In 2010, the Affordable Care Act created an abbreviated licensure pathway for biological products shown to be biosimilar to or interchangeable to an FDA-approved reference product (RP). Since then there have been 11 FDA Guidance documents to expand definitions and requirements for development of biosimilar products. The path for developing a biosimilar product is not as straightforward as that for a generic synthetic small molecule. A biosimilar product is similar (but not identical) in terms of quality, safety, and efficacy to an RP. This is due to the inherently complex and complicated manufacturing process used for producing biologics from living cells.

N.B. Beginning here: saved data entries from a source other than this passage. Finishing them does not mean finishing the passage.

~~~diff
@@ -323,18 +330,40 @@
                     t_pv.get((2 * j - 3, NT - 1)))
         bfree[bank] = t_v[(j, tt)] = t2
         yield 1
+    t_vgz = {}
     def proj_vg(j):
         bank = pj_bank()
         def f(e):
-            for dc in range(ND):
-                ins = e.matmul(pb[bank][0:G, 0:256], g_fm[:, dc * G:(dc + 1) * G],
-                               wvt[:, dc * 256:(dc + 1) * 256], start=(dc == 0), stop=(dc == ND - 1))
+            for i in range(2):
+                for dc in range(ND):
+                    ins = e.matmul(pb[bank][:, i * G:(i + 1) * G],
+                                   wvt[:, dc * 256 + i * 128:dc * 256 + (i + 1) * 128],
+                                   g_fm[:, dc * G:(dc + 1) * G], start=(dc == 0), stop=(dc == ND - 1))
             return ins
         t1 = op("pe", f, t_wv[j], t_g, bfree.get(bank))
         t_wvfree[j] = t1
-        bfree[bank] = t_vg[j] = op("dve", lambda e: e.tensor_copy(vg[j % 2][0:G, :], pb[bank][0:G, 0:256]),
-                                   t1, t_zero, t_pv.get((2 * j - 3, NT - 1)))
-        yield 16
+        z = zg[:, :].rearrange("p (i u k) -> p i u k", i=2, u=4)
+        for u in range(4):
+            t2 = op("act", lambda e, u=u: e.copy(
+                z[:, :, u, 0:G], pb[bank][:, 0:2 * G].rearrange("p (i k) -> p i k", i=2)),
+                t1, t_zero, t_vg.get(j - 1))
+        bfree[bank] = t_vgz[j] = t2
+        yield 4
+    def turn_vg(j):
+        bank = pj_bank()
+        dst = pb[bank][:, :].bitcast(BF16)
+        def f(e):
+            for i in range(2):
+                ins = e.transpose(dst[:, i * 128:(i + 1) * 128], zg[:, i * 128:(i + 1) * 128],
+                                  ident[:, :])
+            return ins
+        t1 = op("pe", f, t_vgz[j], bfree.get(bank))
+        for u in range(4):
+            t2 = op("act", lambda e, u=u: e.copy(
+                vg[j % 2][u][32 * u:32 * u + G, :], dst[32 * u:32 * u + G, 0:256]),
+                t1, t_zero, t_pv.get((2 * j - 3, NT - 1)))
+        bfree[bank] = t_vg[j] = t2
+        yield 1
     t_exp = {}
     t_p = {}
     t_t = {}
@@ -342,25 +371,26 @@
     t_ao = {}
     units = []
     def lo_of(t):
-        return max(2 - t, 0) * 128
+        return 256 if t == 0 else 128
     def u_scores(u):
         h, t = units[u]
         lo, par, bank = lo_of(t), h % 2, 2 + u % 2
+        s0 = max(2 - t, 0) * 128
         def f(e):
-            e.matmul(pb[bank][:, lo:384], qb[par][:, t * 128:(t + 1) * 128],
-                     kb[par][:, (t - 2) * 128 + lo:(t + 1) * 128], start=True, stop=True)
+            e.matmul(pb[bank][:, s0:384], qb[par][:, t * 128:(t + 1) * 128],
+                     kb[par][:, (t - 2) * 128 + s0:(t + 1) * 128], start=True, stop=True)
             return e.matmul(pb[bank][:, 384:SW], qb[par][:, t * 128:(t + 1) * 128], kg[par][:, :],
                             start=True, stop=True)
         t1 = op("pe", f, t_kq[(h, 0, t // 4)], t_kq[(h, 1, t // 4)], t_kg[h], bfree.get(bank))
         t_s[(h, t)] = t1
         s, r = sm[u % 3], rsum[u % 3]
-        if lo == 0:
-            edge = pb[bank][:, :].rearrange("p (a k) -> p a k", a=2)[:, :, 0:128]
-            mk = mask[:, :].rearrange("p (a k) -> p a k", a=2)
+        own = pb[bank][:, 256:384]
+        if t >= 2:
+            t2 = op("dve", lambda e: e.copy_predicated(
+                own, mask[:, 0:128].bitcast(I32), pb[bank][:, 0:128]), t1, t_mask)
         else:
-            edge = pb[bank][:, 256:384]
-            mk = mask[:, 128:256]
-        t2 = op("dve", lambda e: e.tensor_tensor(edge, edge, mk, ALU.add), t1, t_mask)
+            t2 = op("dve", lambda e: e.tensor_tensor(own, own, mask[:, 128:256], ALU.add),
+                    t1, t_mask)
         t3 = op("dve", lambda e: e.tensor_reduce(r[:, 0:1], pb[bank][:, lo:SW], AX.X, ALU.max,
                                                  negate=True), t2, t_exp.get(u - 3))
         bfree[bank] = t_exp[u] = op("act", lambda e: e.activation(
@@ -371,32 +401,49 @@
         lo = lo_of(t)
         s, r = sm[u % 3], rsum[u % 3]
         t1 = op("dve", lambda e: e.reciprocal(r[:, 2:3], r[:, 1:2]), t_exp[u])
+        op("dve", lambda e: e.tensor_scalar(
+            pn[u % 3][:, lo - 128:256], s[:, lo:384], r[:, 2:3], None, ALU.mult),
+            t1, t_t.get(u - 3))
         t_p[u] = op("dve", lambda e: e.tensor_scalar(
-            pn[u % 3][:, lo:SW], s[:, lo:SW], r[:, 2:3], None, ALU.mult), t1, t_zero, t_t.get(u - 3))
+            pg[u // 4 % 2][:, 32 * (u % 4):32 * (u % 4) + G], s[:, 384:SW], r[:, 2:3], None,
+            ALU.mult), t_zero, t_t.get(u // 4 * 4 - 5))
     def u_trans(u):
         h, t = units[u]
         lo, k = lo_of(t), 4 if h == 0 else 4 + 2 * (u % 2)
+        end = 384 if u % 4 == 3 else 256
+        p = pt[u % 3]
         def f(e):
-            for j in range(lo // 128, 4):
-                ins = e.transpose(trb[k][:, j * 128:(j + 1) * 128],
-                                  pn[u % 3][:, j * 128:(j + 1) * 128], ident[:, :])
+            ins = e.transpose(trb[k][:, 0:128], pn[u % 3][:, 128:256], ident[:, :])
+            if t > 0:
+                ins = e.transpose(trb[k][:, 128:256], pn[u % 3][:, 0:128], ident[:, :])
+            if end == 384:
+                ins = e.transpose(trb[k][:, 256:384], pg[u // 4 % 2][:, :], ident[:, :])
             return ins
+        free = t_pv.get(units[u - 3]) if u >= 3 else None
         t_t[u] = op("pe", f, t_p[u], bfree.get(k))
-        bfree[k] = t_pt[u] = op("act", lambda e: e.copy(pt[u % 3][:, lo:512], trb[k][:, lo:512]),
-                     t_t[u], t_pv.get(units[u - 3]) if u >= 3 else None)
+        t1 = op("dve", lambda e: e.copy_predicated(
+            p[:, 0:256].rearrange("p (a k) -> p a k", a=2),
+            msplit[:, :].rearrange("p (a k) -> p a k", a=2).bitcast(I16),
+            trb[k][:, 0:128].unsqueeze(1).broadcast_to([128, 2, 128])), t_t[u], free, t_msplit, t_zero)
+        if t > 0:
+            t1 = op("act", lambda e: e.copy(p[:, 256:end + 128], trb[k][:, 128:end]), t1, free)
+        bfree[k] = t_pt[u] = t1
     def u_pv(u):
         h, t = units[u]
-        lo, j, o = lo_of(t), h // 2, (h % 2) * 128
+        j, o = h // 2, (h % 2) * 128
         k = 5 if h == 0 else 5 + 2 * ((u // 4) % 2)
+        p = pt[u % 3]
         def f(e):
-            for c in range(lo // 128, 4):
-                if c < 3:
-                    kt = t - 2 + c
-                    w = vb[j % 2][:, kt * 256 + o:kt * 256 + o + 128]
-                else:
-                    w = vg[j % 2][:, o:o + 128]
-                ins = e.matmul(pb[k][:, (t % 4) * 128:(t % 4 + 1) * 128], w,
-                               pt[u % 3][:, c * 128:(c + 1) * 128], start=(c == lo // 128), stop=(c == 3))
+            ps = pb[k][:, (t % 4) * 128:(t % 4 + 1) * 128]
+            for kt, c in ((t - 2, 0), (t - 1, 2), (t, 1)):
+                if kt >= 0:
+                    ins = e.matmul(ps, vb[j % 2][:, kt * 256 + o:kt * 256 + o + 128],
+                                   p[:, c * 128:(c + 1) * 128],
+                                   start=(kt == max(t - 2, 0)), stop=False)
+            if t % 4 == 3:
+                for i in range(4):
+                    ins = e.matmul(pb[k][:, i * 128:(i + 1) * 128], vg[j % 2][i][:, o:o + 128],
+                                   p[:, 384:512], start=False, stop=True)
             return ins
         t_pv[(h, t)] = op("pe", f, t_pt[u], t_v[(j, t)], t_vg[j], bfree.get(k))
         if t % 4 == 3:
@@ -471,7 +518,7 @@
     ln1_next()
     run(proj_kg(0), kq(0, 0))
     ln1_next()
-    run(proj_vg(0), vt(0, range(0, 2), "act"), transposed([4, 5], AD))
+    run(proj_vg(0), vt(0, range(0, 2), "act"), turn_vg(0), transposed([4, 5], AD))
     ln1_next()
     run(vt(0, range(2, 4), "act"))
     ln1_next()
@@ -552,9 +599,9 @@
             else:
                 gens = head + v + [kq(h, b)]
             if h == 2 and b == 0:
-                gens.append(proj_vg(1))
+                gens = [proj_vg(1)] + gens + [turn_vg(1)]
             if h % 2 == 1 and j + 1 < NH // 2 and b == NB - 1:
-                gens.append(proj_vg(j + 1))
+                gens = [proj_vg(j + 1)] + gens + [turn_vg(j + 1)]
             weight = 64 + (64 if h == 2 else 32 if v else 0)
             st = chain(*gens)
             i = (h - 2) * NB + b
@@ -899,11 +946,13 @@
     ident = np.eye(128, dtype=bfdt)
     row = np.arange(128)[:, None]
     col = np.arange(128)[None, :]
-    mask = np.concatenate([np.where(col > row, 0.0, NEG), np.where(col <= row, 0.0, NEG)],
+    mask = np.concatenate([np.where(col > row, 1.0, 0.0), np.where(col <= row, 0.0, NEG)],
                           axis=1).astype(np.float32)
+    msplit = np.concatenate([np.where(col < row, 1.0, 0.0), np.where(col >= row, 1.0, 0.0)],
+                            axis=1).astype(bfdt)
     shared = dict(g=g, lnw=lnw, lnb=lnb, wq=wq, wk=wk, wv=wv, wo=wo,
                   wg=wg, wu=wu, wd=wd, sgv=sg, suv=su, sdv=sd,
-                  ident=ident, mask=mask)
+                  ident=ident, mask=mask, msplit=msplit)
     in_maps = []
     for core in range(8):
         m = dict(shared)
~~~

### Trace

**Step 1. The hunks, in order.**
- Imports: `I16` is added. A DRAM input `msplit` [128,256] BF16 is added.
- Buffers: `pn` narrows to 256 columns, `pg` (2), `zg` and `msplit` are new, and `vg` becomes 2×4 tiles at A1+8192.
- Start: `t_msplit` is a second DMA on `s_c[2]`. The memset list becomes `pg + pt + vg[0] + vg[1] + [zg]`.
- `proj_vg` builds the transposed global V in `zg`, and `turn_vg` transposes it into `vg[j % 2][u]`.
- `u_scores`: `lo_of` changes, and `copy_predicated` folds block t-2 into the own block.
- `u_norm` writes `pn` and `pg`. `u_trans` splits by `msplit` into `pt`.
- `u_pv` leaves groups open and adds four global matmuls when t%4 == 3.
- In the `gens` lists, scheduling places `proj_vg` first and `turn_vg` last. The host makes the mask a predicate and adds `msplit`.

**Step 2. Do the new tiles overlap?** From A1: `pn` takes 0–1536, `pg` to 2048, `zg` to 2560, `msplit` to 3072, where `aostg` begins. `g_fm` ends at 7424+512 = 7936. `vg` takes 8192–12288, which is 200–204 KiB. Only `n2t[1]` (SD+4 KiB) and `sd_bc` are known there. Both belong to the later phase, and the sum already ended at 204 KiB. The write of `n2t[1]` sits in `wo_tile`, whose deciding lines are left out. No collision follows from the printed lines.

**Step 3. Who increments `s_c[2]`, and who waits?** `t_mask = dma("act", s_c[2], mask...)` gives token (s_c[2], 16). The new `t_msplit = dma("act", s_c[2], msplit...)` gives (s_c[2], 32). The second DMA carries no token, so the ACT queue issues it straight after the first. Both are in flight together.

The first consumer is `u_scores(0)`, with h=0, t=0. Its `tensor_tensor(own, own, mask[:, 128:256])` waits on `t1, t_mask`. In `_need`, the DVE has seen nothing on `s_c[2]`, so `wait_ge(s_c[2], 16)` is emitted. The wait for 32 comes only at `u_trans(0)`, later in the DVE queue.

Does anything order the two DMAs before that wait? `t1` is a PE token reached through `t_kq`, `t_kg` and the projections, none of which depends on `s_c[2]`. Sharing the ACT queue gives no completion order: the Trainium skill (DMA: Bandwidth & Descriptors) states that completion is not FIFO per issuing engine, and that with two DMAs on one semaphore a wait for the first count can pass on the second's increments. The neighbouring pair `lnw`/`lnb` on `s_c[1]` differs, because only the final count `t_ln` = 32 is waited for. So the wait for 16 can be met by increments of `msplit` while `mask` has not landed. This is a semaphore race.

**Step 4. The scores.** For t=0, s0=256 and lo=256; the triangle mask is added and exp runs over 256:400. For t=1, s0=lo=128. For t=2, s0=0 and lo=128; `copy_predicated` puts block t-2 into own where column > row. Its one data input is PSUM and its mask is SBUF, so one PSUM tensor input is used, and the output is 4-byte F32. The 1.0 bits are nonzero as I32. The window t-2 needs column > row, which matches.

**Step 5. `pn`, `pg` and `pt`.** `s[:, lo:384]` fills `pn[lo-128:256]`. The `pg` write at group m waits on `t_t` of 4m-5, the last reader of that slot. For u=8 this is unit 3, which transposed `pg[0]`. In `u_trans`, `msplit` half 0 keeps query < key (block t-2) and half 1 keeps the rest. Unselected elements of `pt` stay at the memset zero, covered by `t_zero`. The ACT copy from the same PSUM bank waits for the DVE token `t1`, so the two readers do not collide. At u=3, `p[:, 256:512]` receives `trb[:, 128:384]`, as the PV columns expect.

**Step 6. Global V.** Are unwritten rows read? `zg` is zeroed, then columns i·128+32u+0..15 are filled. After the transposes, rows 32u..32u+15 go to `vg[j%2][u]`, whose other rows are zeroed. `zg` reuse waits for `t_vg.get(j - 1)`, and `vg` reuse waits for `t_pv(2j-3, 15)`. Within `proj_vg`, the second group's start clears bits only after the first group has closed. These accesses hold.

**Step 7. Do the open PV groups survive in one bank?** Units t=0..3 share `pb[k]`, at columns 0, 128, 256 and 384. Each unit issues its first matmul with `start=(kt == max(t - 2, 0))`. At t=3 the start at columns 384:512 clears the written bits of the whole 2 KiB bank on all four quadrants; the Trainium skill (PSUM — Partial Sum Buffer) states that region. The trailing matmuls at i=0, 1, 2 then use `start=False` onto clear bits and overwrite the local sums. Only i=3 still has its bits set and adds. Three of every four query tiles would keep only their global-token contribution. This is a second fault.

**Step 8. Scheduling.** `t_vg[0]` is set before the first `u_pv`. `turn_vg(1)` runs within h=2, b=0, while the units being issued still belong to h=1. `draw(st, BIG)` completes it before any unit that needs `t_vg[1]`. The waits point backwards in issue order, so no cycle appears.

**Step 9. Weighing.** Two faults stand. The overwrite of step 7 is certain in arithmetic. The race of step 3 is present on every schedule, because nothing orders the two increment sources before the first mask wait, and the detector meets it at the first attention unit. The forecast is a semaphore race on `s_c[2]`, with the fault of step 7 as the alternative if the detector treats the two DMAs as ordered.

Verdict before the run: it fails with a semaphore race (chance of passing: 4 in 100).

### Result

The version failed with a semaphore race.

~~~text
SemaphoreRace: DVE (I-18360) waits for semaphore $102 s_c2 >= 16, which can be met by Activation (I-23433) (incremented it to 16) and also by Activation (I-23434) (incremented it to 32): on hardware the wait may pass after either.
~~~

The FDA has outlined a stepwise approach to generate data throughout the development in support of demonstration of biosimilarity. Biosimilars should be highly similar to the RP starting with having the same amino acid sequence followed by analytical assessment of similarity in physicochemical and functional assays, and finally having a comparative pharmacokinetic profile. In addition, biosimilar development requires that the impurity profile and the nature of excipients of the biosimilar drug products have no impact on their safety and efficacy. Any observed differences must then be duly justified with regard to their potential impact on safety and efficacy. A “totality of the evidence” approach is then applied for determining biosimilarity in order to receive regulatory approval.
This presentation highlights the challenges in developing biosimilar drug products following the guidelines from regulatory agencies through examples and case studies.